Published Jul 20, 2024 5:00 am

“Society’s Best Kept Secret” is an apt way to describe African-American designer Ann Lowe (1898-1981), who is currently being brought out of anonymity through a number of exhibits and the book Anne Lowe: American Couturier (Rizzoli/Electa) in the US. 

Ann Lowe is best noted as the designer of Jacqueline Kennedy’s wedding dress (not to mention her debutante outfit as well), the gown Olivia de Havilland wore when she won Best Actress at the Oscars in 1947, plus countless other designs worn by America’s Social Register. 

Her creations were featured in the Sixties in publications like Vogue, Town and Country, and Vanity Fair. She has 10 gowns in the permanent collection of New York’s Metropolitan Museum of Art and others at the Museum of New York, FIT’s Costume Museum and the Smithsonian Institute. She designed for Saks Fifth Avenue, I. Magnin, Neiman Marcus, and other prestigious stores. How could she go unnamed and unnoticed? But that is exactly what happened to her.

Designer Ann Lowe with model Judith Guile

To study Ann Lowe’s life and examine her haute couture creations is to have an example of how dreams can be fashioned from the most difficult of materials; in her case, a barely rudimentary elementary education, two failed marriages and that perpetual, major stumbling block that is racism.

Yet she created, with an eye on French couture, princess-worthy gowns for the fairytale moments in the lives of socially prominent women. Outside of that rarefied circle, which included the Bouviers, she was unheard of. She continued to remain anonymous even while trying to be recognized, at least for the Kennedy wedding gown.

Jackie Kennedy’s wedding gown and details created by Ann Lowe

I had a chance to see Ann Lowe’s work up close at the Met’s “Women Dressing Women” exhibit earlier this year. The single stunning piece chosen from among many in the Met’s permanent collection was a 1960s off-white cotton organdy gown, sleeveless and cut at the empire according to the prevailing fashion. Its striking detail is a garden blooming on the skirt of pink silk organza and green silk taffeta carnations. Hand-formed flowers were a signature of her style. It made me think of my lola Marina Antonio, who created her own floral embellishments, too.

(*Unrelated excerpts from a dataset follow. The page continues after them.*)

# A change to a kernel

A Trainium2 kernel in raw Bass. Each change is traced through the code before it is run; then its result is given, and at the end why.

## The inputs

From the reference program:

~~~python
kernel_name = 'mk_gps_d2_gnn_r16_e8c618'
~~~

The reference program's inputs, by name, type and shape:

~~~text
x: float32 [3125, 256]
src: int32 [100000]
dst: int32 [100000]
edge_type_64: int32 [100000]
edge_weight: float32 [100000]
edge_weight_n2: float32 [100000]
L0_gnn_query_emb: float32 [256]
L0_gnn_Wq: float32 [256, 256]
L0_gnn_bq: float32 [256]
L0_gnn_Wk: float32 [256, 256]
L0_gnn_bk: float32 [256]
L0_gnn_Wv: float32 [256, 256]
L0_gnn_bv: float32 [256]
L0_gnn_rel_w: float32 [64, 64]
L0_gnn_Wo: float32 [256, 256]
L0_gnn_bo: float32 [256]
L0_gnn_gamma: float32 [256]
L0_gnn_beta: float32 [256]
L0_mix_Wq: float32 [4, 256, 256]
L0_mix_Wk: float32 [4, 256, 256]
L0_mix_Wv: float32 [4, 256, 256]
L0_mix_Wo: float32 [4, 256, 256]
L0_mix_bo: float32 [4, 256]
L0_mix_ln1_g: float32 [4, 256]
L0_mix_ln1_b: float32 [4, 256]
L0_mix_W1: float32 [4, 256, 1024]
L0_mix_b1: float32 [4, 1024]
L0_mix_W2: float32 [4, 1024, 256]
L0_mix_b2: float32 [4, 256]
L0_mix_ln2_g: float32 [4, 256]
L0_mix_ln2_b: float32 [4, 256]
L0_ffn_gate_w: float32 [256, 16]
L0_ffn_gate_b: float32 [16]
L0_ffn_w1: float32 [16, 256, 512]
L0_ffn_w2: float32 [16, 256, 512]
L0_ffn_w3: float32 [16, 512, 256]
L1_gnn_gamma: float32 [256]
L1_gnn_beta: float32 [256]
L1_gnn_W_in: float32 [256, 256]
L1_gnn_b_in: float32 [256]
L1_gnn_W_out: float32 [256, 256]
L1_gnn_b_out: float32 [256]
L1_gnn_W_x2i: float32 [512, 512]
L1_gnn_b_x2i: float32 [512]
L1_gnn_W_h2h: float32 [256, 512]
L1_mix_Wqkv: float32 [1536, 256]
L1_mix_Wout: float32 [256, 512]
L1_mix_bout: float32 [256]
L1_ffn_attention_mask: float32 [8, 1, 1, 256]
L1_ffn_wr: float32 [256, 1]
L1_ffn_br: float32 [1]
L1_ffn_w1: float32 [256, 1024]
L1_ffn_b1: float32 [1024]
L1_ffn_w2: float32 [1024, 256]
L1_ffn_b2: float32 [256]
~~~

I couldn’t help but compare Ann Lowe’s obscurity in the fashion world to Marina Antonio, as both were well known within the register of society they created for, yet were unknown outside those circles for different reasons. Both Ann Lowe and my late grandmother were content and fulfilled mainly by creating marvelous gowns, and fame was not a goal. 

From the “Women Dressing Women” exhibit at the Met earlier this year: Off-white cotton organdy with handmade carnations

I must say that Ann Lowe had the much more difficult time of it, simply by being African-American at a time when race severely limited one’s educational, work, and business opportunities. Yet both were survivors who thrived despite setbacks and mastered an art that endeared them to generations of fashion-conscious women.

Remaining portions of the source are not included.